Robert Seymour (1798 – 1836) was one of the most prominent illustrators of the early 19th century but his name has ended up as an unfortunate footnote in the life of Charles Dickens.

Early Life.

Robert Seymour was born in Somerset, England in 1798, the second son of Henry Seymour and Elizabeth Bishop. Soon after moving to London his father died and Robert Seymour was apprenticed as a pattern-drawer. Ambitious to be a professional painter, Seymour’s break came when, in 1822, his painting of a scene from Torquato Tasso’s Jerusalem Delivered, was exhibited at the Royal Academy.

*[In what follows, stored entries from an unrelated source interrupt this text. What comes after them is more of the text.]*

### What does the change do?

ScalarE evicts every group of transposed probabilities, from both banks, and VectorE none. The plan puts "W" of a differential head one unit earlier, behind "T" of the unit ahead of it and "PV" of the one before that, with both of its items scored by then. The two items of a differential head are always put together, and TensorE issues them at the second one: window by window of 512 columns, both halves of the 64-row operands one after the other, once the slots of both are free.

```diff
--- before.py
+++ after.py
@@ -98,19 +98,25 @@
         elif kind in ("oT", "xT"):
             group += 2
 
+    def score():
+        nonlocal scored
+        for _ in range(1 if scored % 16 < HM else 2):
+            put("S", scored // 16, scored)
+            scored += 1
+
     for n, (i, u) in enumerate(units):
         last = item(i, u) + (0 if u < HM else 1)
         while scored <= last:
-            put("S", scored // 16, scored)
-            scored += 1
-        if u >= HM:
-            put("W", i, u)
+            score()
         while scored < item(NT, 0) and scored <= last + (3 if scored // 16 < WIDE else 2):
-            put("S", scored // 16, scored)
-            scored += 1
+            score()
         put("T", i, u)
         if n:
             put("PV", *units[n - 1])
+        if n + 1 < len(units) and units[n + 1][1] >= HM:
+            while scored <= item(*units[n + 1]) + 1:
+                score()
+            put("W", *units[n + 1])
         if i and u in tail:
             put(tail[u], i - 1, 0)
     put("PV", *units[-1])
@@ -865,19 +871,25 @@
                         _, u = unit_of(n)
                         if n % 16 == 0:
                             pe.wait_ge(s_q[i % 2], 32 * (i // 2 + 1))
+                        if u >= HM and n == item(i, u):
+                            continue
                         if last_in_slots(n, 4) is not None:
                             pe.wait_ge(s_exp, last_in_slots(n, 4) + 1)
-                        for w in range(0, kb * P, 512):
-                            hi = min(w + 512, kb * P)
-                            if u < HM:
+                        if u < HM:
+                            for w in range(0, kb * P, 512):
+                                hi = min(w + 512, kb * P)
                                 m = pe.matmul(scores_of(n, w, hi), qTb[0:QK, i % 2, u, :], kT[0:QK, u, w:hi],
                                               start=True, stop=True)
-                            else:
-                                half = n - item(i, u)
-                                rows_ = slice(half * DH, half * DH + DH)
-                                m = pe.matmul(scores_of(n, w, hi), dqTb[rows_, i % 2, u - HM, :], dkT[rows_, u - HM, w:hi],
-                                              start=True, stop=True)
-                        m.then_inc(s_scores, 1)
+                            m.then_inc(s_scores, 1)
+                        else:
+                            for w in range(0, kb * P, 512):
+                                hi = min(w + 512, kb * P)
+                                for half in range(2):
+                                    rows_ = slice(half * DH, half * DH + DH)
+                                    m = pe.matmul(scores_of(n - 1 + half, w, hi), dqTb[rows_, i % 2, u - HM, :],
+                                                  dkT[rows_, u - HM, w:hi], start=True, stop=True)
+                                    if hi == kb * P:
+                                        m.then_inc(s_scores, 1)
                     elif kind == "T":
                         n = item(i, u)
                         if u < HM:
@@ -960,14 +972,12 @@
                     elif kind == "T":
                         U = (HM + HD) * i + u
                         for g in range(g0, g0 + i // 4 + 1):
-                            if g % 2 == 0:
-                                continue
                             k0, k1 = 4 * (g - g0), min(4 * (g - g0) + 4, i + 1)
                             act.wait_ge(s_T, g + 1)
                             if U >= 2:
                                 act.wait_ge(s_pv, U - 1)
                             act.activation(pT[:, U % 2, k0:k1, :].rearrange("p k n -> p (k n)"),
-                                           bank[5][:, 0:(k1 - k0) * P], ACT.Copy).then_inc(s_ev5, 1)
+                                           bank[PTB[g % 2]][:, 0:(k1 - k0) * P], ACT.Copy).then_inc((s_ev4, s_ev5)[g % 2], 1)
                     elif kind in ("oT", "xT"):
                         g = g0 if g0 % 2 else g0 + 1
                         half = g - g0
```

From 1822-27, Seymour produced designs for a wide range of subjects including: poetry; melodramas; children’s stories; and topographical and scientific works. Seymour found more steady employment in 1827 when his etchings and engravings were accepted by the publisher Thomas McLean. Seymour began to specialize in caricatures and other humourous subjects and in 1830 was invited to produce the 1830 caricature magazine Looking Glass.

Charles Dickens and Robert Seymour.

Shortly after the first edition of Sketches of Boz appeared in 1836, the publishers Chapman and Hall approached Charles Dickens with an idea Seymour had proposed. Pleased with the success of his work Squib Annual of Poetry, Politics, and Personalities, Seymour had a new idea revolving around a group of Cockney sportsmen, and the mishaps they get up to. Seymour would illustrate the new work and Chapman and Hall wanted Dickens to write the narrative.

Dickens was interested but suggested that the characters be a group of men travelling the country on adventures and would appear in monthly episodes, an idea that would become The Pickwick Papers. Chapman and Hall liked Dickens’ idea and he wrote the first two installments which were illustrated by Seymour.

A meeting of the Pickwick Club, illustrated by Robert Seymour.

Controversial Death.

Robert Seymour met with Dickens at his lodging at Furnival’s Inn on 18 April 1836, whilst working on the third installment of The Pickwick Papers.  The meeting was tense and Dickens demanded that Seymour change his illustrations.

Two days later, apparently distressed that his idea had been usurped, Seymour was found dead in his summer-house in Islington. He had shot himself after completing a final Pickwick drawing. His widow, Jane Seymour, claimed Dickens had effectively murdered him.